早停（Early Stopping）防止过拟合。

class EarlyStopping:
    def __init__(self, patience=7, min_delta=0, mode='min'):
        self.patience = patience
        self.min_delta = min_delta
        self.mode = mode
        self.counter = 0
        self.best_score = None
        self.early_stop = False

    def __call__(self, score):
        if self.best_score is None:
            self.best_score = score
        elif self._is_improvement(score):
            self.best_score = score
            self.counter = 0
        else:
            self.counter += 1
            if self.counter >= self.patience:
                self.early_stop = True

        return self.early_stop

    def _is_improvement(self, score):
        if self.mode == 'min':
            return score < self.best_score - self.min_delta
        else:
            return score > self.best_score + self.min_delta

# 使用
early_stopping = EarlyStopping(patience=10, mode='min')

for epoch in range(100):
    train_loss = train(...)
    val_loss = validate(...)

    early_stopping(val_loss)
    if early_stopping.early_stop:
        print(f"早停！

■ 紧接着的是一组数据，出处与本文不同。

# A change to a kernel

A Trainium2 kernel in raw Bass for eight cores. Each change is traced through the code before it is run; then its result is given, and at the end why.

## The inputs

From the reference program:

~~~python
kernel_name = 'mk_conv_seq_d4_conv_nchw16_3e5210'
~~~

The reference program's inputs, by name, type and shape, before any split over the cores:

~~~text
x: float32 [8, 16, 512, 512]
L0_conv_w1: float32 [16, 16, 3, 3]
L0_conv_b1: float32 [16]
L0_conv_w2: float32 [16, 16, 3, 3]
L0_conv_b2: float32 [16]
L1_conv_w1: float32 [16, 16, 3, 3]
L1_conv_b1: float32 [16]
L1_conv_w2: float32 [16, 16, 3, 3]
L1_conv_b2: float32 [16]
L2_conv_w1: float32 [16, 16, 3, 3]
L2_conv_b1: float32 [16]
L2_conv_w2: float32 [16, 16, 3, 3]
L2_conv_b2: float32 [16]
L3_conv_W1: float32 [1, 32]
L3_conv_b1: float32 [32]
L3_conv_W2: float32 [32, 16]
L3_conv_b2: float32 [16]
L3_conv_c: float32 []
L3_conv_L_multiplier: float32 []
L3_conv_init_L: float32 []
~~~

Epoch {epoch}")
        break

8.3 梯度裁剪

梯度裁剪防止梯度爆炸。

# 方法1：按值裁剪
torch.nn.utils.clip_grad_value_(model.parameters(), clip_value=1.0)

# 方法2：按范数裁剪（推荐）
torch.nn.utils.clip_grad_norm_(model.parameters(), max_norm=1.0)

# 训练循环中的使用
for images, labels in train_loader:
    outputs = model(images)
    loss = criterion(outputs, labels)

    optimizer.zero_grad()
    loss.backward()

    # 梯度裁剪
    torch.nn.utils.clip_grad_norm_(model.parameters(), max_norm=1.0)

    optimizer.step()

8.4 混合精度训练

混合精度训练可以显著加速训练并减少显存使用。

from torch.cuda.amp import autocast, GradScaler

# 检查GPU是否支持混合精度
print(torch.cuda.is_available())
print(torch.cuda.get_device_capability())

# 创建scaler
scaler = GradScaler()

# 训练循环
model = model.cuda()
criterion = nn.CrossEntropyLoss()
optimizer = torch.optim.Adam(model.parameters(), lr=0.001)

for epoch in range(10):
    for images, labels in train_loader:
        images = images.cuda()
        labels = labels.cuda()

        optimizer.zero_grad()

        # 前向传播使用自动混合精度
        with autocast():
            outputs = model(images)
            loss = criterion(outputs, labels)

        # 反向传播
        scaler.scale(loss).backward()

        # 梯度裁剪
        scaler.unscale_(optimizer)
        torch.nn.utils.clip_grad_norm_(model.parameters(), 1.0)

        # 更新参数
        scaler.step(optimizer)
        scaler.update()

8.5 完整的训练流程

import torch
import torch.nn as nn
from torch.utils.data import DataLoader
from torchvision import datasets, transforms
import torchvision.models as models
from tqdm import tqdm

def train_one_epoch(model, train_loader, criterion, optimizer, device):
    model.train()
    running_loss = 0.0
    correct = 0
    total = 0

    pbar = tqdm(train_loader, desc='Training')
    for images, labels in pbar:
        images, labels = images.to(device), labels.to(device)

        # 前向传播
        outputs = model(images)
        loss = criterion(outputs, labels)

        # 反向传播
        optimizer.zero_grad()
        loss.backward()
        optimizer.step()

        # 统计
        running_loss += loss.item()
        _, predicted = outputs.max(1)
        total += labels.size(0)
        correct += predicted.eq(labels).sum().item()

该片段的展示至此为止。